--- Entries provided ---

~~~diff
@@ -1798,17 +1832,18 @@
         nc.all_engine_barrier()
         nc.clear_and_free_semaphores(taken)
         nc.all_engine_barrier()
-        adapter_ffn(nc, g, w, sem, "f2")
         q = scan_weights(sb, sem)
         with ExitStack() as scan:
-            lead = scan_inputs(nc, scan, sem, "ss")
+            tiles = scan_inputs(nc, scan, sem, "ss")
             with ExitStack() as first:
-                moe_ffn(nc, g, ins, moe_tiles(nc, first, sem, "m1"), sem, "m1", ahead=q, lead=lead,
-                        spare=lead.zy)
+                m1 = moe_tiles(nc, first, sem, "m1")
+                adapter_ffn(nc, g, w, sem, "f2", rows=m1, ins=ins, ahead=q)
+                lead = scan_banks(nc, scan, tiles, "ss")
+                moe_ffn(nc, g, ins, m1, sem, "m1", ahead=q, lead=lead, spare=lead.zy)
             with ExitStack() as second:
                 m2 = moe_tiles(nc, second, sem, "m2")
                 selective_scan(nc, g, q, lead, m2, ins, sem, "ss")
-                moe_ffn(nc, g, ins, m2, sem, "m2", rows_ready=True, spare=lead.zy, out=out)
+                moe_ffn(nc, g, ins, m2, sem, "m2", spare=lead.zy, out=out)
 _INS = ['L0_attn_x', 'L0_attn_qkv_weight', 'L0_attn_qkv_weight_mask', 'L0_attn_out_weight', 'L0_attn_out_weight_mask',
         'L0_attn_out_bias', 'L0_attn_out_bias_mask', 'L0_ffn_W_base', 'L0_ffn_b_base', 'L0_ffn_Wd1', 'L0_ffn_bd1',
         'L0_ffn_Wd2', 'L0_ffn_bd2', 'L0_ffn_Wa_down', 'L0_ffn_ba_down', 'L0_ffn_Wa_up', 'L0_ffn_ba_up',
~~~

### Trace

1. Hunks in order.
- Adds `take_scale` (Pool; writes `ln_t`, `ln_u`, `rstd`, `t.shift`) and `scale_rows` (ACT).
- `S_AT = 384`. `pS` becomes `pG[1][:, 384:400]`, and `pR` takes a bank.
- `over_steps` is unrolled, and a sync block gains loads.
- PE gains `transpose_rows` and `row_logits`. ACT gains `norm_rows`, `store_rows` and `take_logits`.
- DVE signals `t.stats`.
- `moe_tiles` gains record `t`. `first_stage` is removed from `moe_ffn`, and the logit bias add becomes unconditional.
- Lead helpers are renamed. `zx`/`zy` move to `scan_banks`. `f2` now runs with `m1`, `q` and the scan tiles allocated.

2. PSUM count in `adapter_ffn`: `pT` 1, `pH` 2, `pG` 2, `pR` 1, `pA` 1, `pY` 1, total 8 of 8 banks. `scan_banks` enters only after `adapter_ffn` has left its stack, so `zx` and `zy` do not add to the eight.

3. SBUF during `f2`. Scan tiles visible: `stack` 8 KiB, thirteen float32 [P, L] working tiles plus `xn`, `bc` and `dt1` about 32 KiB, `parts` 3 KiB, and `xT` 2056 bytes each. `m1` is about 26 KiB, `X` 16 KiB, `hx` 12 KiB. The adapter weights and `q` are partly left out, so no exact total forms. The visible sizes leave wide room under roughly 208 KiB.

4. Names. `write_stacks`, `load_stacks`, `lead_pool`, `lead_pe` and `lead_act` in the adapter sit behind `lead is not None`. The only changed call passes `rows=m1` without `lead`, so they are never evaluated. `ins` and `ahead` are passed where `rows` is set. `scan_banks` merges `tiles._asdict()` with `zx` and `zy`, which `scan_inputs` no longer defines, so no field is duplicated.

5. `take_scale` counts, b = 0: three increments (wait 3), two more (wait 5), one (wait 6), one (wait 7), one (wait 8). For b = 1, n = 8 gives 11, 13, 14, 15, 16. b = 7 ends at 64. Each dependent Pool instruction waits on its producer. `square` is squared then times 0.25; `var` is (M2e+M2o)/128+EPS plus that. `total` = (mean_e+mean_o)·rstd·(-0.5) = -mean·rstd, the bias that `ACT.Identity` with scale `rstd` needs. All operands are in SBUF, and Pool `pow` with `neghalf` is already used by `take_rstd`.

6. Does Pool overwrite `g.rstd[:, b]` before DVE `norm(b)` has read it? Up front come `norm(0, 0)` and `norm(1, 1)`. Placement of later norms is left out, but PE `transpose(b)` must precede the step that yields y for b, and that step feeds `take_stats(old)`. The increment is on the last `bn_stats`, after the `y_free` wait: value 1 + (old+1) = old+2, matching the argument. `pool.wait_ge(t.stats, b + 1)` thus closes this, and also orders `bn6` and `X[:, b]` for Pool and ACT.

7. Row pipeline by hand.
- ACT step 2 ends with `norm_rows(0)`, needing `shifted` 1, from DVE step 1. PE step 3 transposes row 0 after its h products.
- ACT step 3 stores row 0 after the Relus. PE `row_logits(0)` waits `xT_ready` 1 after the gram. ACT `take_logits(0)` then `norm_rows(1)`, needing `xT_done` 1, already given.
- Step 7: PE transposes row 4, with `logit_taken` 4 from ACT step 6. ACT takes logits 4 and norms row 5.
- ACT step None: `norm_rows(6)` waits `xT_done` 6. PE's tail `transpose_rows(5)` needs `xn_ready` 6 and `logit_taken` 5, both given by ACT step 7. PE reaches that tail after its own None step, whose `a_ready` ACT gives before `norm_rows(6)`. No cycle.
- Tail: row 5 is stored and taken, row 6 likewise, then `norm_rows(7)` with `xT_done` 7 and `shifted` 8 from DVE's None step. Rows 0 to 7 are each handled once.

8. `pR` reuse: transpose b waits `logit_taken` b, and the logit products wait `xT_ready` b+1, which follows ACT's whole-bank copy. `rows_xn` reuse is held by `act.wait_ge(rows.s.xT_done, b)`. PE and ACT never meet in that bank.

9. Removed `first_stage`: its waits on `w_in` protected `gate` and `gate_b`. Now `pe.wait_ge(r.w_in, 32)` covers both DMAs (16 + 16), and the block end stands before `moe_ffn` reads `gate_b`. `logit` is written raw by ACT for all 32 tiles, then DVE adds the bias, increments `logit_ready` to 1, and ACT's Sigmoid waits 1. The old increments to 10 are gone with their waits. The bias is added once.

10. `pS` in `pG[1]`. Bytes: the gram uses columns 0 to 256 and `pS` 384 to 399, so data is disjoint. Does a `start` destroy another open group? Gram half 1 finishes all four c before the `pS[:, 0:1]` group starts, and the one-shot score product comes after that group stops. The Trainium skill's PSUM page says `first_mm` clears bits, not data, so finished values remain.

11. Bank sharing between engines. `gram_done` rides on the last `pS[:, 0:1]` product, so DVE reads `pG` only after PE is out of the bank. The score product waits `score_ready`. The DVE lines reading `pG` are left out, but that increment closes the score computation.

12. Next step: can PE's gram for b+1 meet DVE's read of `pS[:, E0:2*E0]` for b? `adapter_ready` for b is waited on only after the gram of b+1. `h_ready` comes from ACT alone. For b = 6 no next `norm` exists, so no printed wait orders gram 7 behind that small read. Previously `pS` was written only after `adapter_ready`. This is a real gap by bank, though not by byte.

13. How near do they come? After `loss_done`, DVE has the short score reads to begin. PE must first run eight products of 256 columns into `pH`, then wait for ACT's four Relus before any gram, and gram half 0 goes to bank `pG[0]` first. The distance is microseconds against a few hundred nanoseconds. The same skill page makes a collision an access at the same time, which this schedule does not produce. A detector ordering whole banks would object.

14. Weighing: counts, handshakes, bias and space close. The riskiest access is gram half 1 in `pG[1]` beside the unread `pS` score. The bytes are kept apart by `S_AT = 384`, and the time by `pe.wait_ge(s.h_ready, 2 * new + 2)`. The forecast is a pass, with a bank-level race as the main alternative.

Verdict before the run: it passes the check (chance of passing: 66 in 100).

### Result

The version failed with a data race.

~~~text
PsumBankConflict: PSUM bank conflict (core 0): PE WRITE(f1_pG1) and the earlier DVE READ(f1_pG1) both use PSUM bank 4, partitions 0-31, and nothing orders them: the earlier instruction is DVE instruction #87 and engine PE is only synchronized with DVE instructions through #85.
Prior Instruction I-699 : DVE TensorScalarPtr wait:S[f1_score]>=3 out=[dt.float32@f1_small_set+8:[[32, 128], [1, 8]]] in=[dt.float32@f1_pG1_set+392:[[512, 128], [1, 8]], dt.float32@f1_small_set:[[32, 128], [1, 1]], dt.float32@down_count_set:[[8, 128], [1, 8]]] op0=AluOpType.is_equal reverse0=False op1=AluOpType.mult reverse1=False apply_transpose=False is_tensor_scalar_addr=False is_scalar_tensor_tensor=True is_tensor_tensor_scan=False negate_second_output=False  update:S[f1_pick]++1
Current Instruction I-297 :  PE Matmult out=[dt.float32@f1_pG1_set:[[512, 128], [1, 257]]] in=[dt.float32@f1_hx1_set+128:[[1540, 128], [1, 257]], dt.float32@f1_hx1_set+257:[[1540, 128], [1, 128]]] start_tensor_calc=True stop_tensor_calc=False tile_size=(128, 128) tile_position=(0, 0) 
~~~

---
--- Entries provided ---

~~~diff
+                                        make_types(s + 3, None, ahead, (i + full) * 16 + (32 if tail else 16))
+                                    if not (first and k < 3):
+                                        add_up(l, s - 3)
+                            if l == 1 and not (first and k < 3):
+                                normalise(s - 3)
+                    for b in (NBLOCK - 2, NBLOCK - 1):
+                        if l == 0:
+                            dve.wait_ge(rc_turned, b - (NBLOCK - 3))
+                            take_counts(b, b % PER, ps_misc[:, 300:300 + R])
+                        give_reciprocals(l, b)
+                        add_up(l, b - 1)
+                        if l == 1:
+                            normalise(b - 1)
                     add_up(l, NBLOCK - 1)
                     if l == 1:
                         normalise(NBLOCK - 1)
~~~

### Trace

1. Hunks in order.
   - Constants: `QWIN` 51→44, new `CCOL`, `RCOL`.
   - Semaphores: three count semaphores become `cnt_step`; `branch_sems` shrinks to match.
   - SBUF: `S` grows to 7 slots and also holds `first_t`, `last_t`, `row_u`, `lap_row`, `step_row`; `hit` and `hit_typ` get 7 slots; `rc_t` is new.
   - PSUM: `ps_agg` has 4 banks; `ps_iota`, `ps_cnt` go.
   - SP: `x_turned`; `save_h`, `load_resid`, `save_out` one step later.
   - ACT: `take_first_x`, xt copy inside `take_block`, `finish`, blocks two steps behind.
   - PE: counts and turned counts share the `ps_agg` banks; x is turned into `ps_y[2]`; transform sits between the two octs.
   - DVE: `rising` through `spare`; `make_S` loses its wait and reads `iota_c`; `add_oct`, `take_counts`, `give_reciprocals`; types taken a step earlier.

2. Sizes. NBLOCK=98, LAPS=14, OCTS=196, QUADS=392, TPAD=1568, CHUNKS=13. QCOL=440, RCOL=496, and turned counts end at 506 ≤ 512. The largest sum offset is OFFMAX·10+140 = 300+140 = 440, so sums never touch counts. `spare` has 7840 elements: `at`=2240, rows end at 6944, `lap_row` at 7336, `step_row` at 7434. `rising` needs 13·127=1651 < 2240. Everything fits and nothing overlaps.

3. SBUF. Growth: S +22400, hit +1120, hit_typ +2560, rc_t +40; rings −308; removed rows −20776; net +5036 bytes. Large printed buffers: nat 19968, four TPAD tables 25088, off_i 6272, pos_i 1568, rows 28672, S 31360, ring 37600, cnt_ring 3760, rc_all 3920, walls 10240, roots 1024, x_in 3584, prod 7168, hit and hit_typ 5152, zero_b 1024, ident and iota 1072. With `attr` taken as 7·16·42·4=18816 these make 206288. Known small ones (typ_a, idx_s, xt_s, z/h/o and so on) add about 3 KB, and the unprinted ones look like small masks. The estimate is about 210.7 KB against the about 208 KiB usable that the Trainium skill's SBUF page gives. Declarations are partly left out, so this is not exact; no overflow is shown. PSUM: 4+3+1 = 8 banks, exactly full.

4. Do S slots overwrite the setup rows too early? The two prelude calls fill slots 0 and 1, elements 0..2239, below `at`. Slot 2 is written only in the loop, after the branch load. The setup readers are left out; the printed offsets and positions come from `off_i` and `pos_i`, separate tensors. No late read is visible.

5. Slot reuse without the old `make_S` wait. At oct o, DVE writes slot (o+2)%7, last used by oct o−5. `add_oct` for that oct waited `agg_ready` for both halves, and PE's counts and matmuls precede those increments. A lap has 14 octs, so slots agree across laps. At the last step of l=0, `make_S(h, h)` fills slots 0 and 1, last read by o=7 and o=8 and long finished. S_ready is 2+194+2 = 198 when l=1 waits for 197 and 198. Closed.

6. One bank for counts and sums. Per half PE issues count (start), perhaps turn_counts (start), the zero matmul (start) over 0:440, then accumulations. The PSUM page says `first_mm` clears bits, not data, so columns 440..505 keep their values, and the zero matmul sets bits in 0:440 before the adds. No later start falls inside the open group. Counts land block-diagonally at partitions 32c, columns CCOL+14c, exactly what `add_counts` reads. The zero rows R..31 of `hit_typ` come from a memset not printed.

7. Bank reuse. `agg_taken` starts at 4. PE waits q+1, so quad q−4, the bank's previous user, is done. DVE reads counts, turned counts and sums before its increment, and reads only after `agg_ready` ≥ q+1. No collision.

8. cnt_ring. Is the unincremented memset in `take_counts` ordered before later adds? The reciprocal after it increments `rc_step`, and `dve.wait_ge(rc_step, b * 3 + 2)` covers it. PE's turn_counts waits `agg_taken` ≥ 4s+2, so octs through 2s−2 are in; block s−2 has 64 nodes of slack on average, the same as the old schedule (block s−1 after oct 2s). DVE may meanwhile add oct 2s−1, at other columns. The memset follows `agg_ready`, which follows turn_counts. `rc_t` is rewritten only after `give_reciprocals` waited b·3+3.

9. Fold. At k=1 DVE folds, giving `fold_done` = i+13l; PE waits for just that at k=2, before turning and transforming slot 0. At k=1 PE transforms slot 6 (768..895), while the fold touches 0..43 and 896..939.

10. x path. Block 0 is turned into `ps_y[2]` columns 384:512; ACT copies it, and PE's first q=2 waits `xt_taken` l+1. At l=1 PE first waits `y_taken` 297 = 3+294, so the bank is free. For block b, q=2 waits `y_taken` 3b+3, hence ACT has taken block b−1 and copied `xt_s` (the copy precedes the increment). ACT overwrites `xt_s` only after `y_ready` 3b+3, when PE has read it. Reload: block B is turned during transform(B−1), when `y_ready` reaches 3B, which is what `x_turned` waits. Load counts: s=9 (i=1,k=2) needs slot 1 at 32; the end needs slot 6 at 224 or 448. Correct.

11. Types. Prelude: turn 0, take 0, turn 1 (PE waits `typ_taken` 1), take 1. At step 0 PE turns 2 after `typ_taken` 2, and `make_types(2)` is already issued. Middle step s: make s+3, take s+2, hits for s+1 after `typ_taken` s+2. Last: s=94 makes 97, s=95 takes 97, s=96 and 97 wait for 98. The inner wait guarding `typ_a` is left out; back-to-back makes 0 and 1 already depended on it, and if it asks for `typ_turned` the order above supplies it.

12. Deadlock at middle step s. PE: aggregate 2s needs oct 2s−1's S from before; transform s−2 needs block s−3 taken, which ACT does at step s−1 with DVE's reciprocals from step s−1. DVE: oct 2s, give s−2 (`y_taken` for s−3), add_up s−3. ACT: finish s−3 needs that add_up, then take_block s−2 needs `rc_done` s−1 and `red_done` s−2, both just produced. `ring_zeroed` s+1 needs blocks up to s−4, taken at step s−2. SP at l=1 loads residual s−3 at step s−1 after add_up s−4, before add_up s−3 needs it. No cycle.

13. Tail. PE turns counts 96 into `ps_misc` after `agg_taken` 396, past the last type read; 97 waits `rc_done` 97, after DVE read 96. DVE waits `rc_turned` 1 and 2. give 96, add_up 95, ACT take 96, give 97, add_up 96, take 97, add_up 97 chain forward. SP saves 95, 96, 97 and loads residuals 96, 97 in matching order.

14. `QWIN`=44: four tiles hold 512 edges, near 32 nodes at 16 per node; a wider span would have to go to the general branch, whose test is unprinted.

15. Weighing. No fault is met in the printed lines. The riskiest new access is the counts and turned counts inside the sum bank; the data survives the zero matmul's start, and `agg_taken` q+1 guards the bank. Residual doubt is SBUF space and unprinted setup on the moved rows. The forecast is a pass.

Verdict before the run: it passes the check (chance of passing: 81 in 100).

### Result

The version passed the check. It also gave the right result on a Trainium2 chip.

---

▸ What you need to do:
Please output exactly the lines between the one holding "- Semaphores: three" and the one holding "one step later." in the records above, inclusive, and nothing more.

▸ Response to this exercise:
   - Semaphores: three count semaphores become `cnt_step`; `branch_sems` shrinks to match.
   - SBUF: `S` grows to 7 slots and also holds `first_t`, `last_t`, `row_u`, `lap_row`, `step_row`; `hit` and `hit_typ` get 7 slots; `rc_t` is new.
   - PSUM: `ps_agg` has 4 banks; `ps_iota`, `ps_cnt` go.
   - SP: `x_turned`; `save_h`, `load_resid`, `save_out` one step later.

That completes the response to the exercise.